I am the solo caregiver. I also work from home fulltime and I have a young child in school and he has Autism. I never get any time for myself and this is putting a strain on my marriage. My wife and I and my son can't go anywhere, because we have nobody that will help. I have 3 siblings and they are all living their lives with no kids and they're doing what they want and living their best life. I also have severe anxiety and panic disorder and it's hard on me. I'm trying to figure out how to get my dad on medicaid, but it's hard to carve out time to navigate that. My dad says he is a prisoner, but I can't get him to understand that some people have to work fulltime, and cook supper, wash clothes etc. I'm getting to the point that it's time to consider if I can even do this long term because of the strain on my marriage.

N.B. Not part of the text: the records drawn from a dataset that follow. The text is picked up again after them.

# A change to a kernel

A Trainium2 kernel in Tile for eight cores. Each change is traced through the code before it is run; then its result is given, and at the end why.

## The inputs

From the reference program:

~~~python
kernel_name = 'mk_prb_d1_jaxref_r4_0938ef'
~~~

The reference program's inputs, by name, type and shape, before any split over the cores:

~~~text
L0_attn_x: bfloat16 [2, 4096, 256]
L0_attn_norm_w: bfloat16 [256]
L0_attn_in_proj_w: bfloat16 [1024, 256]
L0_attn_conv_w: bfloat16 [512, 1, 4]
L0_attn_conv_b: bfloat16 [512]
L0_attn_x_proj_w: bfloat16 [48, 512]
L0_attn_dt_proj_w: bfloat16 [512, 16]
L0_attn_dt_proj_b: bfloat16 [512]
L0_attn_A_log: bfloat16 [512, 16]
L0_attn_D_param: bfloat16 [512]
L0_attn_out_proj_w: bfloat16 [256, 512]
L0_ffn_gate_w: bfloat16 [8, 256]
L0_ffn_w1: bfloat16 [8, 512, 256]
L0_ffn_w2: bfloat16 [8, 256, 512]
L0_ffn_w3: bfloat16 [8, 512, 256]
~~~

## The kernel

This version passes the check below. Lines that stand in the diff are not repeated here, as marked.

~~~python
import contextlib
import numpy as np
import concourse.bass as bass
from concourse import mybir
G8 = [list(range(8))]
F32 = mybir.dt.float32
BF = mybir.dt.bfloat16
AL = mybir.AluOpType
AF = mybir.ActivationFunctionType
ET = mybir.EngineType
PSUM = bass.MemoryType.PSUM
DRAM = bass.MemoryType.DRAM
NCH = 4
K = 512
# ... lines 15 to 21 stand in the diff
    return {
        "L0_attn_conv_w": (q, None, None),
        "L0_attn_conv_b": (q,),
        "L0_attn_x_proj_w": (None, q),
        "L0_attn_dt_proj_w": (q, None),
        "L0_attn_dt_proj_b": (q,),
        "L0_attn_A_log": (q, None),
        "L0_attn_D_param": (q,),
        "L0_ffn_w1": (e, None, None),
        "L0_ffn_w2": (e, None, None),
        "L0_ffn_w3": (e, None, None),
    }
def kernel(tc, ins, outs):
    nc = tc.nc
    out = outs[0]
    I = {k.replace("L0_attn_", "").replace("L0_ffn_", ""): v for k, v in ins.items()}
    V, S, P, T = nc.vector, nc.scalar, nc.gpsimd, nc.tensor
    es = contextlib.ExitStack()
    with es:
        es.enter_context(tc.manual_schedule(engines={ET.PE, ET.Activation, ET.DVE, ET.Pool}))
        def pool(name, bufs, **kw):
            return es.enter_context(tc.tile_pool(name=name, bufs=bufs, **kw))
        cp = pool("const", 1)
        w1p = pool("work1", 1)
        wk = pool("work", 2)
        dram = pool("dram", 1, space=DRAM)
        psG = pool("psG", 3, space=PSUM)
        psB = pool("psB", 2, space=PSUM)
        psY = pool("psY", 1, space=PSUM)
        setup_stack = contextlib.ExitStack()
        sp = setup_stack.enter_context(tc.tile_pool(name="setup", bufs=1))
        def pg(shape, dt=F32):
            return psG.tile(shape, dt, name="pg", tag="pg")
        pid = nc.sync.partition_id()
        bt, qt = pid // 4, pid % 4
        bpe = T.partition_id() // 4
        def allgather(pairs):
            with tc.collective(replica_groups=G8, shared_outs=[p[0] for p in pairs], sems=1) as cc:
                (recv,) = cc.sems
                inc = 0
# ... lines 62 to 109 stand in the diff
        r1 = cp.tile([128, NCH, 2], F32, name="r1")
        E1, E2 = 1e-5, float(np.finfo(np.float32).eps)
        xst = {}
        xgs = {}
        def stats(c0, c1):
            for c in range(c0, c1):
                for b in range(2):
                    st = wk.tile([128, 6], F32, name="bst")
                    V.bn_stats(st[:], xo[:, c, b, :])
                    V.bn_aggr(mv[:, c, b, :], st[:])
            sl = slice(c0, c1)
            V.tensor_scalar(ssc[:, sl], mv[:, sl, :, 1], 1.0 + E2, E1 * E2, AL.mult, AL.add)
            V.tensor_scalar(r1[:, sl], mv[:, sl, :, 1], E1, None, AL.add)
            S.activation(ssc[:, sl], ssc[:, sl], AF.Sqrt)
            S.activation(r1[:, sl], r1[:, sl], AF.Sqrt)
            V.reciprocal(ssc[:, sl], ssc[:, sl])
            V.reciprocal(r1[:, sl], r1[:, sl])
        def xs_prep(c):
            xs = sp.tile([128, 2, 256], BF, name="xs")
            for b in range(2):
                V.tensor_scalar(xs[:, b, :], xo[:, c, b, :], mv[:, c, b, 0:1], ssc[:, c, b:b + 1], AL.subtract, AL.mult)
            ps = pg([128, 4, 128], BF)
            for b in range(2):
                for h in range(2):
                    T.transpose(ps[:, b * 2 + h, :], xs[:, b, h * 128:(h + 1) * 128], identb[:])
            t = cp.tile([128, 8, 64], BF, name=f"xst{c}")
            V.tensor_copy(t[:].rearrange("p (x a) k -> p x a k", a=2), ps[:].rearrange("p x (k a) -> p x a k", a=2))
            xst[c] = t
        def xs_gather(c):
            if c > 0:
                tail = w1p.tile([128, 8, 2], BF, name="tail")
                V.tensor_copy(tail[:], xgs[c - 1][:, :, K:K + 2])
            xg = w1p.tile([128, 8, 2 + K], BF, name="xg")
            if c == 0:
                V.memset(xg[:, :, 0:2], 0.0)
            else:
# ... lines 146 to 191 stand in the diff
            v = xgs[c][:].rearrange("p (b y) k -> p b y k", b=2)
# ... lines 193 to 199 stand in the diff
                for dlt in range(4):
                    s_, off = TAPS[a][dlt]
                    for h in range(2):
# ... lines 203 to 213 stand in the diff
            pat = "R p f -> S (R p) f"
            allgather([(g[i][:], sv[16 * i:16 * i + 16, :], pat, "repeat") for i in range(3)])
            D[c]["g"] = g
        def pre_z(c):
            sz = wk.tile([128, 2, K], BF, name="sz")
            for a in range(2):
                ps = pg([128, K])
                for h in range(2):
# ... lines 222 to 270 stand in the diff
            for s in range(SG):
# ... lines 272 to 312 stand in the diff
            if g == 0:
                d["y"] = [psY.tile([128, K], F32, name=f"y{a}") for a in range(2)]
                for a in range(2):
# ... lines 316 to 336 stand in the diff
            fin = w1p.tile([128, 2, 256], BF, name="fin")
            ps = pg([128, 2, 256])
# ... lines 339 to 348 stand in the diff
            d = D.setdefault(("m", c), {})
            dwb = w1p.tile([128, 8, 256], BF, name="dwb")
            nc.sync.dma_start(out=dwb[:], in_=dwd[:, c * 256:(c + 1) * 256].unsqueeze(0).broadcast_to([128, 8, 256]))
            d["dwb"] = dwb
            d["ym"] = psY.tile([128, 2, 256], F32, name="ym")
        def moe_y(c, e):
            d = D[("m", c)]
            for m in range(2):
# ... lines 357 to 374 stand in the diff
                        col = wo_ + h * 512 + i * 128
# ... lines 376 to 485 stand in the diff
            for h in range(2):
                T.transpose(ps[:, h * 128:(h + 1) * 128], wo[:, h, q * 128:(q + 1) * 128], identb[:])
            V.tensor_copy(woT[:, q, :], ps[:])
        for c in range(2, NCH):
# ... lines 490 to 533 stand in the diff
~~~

This was the MOST USEFUL AND HELPFUL video I've ever seen for my situation and I just want to thank you! I have always called myself my mom's "primary caregiver" but I am actually her SOLO caregiver. It is so hard. I figured out that I do the job of 9 or 10 different people if she were in a facility.. I promised her I would never make her go to one. I've worked in them and I know what they can be like. I will watch your other videos to learn more. Thank you for what you do!❤

I mentioned this in another video but it is worth repeating - You put a lot of research and work into your videos. Thank you for sharing your experiences and what you have learned. I listened to this one yesterday but I did not have time to leave a comment. Just wanted to say I'm sorry about your dad. Even though several years have passed, sad memories can come back in an instant, just like you said. On a positive note, it was around the 5 year mark after the losing my dad that most of the sadness began changing into happy memories.

My husband has early onset dementia. He is right on the cusp between mild and moderate cognitive decline. I found this very helpful for figuring out about planning for what-if scenarios.

I am the solo caregiver; although my grandson (26) lives with us. Middle Stage was by far the most difficult for us. He was stronger and more capable of physical expressions. Now, in Late Stage, it is still difficult in a different way.

Thank You so much for being real. Reality I currrently am the only caretaker, spouse. FT Dementia, sons work, all work. We do have a friend that rents an area in house. He is helpful but also health issues. I must seek out emergency backup. I need ? health care consultant. I have had to do all home, household care, financials, care. Spouse can do ADL’s with prompts. Must be eyes on, but mostly Ok if watching TV. Middle Stage?I am very challenged. Daily looking ? move. No long term care insurance. I have felt all the same feelings you mention.. Do have Social Worker, girl friend. Need more in house. Grateful for your site and information. Mary Anne, grieving, cry alot, what is fun?

Truth im doing it alone for my loved one with severe Alzheimer’s

Very helpful on thinking in advance to what the possible regarding nursing care I’m thinking that if I sell the home and live with doughter in the annex I w have some help otherwise I have no one who could help I’m thinking all the time what the future will be If this if that.